Accelerating Data Center and HPC Performance Analysis with NVIDIA Nsight Systems

As the GPU launches threads, dispatches kernels, and loads from memory, the CPU feeds it data asynchronously, accesses network communications, manages system resources, and more. This is just a snippet of hardware activity needed to run an application—an orchestra of different components operating in perfect parallelism. As a developer, you are the conductor of an orchestra of hardware, aiming to harmonize for peak performance.

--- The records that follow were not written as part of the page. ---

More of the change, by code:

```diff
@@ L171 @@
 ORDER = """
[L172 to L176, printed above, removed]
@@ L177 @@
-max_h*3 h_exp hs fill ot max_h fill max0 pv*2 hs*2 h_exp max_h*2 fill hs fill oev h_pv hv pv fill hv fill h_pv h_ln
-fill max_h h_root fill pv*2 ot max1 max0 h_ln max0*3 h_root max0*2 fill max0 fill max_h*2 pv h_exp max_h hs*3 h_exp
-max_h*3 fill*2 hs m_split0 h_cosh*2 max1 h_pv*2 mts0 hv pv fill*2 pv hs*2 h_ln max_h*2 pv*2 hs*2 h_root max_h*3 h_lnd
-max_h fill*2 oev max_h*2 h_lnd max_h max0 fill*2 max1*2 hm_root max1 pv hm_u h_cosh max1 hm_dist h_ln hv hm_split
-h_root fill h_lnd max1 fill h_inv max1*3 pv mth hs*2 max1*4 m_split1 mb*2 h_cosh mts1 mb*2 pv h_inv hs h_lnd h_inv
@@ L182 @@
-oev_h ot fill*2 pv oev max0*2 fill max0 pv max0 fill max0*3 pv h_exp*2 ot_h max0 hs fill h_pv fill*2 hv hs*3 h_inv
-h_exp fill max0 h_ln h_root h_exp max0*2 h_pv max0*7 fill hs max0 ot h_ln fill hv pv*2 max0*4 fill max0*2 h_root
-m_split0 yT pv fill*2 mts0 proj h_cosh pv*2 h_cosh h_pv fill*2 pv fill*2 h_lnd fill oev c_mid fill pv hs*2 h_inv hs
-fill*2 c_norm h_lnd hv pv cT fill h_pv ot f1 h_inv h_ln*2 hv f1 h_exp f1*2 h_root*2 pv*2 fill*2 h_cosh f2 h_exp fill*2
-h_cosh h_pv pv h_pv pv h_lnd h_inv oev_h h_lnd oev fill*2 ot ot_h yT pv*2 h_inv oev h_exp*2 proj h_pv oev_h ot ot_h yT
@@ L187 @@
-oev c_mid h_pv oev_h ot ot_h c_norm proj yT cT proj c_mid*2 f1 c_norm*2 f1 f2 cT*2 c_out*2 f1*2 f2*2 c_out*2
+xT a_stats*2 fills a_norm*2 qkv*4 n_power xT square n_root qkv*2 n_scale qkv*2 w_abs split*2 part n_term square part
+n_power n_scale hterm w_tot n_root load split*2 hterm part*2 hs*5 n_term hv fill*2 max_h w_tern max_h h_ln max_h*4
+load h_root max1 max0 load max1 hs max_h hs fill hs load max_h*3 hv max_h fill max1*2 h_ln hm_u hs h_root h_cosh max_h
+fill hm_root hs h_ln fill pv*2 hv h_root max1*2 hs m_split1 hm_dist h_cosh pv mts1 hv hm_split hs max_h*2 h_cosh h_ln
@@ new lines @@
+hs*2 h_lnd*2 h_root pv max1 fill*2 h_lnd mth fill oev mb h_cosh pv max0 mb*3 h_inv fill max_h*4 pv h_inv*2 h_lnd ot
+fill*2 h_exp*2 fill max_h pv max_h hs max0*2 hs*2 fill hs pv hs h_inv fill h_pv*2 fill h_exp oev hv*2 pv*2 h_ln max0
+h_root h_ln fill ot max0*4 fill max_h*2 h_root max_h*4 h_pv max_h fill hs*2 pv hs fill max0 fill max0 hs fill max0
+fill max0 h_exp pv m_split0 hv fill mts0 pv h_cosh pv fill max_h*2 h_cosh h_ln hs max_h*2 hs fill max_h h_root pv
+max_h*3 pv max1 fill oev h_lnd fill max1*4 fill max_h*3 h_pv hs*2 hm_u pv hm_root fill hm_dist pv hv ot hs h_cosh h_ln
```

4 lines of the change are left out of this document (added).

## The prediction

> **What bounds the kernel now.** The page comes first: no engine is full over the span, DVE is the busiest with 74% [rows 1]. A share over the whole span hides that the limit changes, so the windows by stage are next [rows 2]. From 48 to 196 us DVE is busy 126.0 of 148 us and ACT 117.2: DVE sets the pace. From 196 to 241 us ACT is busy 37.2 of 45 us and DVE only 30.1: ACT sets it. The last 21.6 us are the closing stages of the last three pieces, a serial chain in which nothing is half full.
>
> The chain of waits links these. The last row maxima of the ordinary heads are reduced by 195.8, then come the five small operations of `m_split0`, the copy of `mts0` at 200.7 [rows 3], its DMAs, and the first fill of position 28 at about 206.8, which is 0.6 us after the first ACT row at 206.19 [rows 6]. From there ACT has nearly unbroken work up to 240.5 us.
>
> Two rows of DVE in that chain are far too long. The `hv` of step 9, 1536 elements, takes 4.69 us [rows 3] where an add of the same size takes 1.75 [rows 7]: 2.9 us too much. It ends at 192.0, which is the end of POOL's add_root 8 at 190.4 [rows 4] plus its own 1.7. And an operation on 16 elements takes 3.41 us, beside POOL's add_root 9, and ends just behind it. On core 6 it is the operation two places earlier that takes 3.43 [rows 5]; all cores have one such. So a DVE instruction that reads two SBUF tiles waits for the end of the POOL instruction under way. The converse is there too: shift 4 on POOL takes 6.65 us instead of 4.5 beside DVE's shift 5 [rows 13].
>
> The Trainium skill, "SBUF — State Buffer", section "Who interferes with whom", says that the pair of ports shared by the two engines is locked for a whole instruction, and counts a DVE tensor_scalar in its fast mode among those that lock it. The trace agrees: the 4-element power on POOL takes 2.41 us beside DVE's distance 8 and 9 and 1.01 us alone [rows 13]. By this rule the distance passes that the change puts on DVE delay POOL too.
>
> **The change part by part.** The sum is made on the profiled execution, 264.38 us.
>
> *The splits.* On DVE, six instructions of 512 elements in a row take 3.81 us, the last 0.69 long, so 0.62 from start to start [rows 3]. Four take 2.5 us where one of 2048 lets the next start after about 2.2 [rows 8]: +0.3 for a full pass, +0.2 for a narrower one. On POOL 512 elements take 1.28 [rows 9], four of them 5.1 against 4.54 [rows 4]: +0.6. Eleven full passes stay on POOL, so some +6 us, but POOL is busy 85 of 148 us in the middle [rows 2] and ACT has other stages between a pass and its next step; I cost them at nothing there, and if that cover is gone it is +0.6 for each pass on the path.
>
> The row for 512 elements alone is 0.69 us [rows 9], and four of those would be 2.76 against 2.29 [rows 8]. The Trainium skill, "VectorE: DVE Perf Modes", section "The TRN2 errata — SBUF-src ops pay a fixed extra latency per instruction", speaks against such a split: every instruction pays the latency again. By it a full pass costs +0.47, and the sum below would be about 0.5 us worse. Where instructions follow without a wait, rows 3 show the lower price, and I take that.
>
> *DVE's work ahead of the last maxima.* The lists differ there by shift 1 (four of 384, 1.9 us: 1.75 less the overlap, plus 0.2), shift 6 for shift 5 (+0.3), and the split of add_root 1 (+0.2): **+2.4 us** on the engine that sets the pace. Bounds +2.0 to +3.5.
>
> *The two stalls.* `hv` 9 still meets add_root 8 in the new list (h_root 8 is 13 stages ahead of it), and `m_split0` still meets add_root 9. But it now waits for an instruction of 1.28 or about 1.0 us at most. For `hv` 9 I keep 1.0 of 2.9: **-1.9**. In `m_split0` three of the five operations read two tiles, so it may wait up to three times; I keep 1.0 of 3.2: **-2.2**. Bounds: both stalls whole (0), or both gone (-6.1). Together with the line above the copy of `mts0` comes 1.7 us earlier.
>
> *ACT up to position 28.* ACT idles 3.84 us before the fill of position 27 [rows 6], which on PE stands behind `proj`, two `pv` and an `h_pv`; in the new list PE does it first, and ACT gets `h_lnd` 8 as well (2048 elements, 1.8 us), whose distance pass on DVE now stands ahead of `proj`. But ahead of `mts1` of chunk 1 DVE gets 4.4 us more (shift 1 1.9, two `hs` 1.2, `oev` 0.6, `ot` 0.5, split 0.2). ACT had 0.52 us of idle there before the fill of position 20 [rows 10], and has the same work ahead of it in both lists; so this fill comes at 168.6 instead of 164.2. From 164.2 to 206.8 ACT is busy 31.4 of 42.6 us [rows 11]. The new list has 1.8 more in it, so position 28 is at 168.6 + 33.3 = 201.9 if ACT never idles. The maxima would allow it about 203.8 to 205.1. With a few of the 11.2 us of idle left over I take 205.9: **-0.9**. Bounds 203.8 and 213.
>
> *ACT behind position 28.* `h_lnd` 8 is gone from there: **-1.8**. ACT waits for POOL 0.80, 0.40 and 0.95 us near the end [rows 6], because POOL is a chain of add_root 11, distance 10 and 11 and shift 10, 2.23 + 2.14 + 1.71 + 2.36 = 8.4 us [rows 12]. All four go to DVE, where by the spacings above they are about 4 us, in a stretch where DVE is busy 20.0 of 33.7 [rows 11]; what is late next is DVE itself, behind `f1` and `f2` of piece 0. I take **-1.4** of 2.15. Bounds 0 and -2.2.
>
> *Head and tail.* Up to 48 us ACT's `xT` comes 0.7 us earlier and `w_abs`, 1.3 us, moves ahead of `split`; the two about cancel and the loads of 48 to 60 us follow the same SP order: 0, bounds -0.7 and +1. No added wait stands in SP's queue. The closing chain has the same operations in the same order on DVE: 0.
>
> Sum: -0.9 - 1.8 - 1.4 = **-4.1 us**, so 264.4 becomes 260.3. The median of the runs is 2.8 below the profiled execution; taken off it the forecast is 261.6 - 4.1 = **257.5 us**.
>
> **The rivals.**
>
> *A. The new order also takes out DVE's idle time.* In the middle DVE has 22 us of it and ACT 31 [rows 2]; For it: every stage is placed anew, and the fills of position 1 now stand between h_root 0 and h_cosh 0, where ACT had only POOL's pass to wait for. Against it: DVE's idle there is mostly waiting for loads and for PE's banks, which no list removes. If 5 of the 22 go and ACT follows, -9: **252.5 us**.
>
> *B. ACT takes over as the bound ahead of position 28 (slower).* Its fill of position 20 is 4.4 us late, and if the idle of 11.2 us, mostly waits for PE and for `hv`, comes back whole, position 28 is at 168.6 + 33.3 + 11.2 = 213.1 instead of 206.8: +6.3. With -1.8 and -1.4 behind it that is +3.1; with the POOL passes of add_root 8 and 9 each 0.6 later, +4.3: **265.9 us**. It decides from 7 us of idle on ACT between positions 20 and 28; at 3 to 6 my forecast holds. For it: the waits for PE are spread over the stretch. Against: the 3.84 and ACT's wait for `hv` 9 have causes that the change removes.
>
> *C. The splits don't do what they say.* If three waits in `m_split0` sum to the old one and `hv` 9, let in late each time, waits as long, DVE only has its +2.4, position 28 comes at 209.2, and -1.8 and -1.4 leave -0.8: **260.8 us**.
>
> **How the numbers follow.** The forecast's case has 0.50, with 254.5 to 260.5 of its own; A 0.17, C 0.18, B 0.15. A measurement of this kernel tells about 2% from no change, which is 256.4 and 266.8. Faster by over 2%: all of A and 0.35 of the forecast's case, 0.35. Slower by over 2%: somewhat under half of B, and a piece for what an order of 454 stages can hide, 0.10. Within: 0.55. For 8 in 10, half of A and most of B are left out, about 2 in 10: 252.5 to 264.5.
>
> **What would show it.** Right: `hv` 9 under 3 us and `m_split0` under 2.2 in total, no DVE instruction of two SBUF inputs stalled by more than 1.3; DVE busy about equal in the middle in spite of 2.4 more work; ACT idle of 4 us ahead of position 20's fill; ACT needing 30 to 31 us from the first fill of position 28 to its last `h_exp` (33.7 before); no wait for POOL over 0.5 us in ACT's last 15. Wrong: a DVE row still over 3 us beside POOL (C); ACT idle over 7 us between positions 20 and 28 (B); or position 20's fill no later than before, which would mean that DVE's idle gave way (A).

NVIDIA Nsight Systems is a system-wide profiling tool that helps tune your hardware orchestra. It enables application developers to investigate correlations, dependencies, bottlenecks, and resource allocation to ensure that hardware components are working in harmony. It visualizes throughput and performance metrics on a unified timeline, automatically detects performance limiters, and recommends how to resolve them.

For rooting out inefficiencies on a single machine, the Nsight Systems trace is an effective approach. But how does this workflow scale? Multinode environments are crucial to modern computing workloads. Multinode profiling is an analysis technique for these environments that identifies bottlenecks and other performance issues that may affect nodes and how they are coordinated.

Multinode profiling is particularly important to the context of high-performance computing (HPC) and data center workflows, where distributed systems with large numbers of nodes are used to solve complex scientific, engineering, and AI problems. By using multinode profiling techniques, HPC developers can optimize the performance of their systems and achieve faster, more efficient computation.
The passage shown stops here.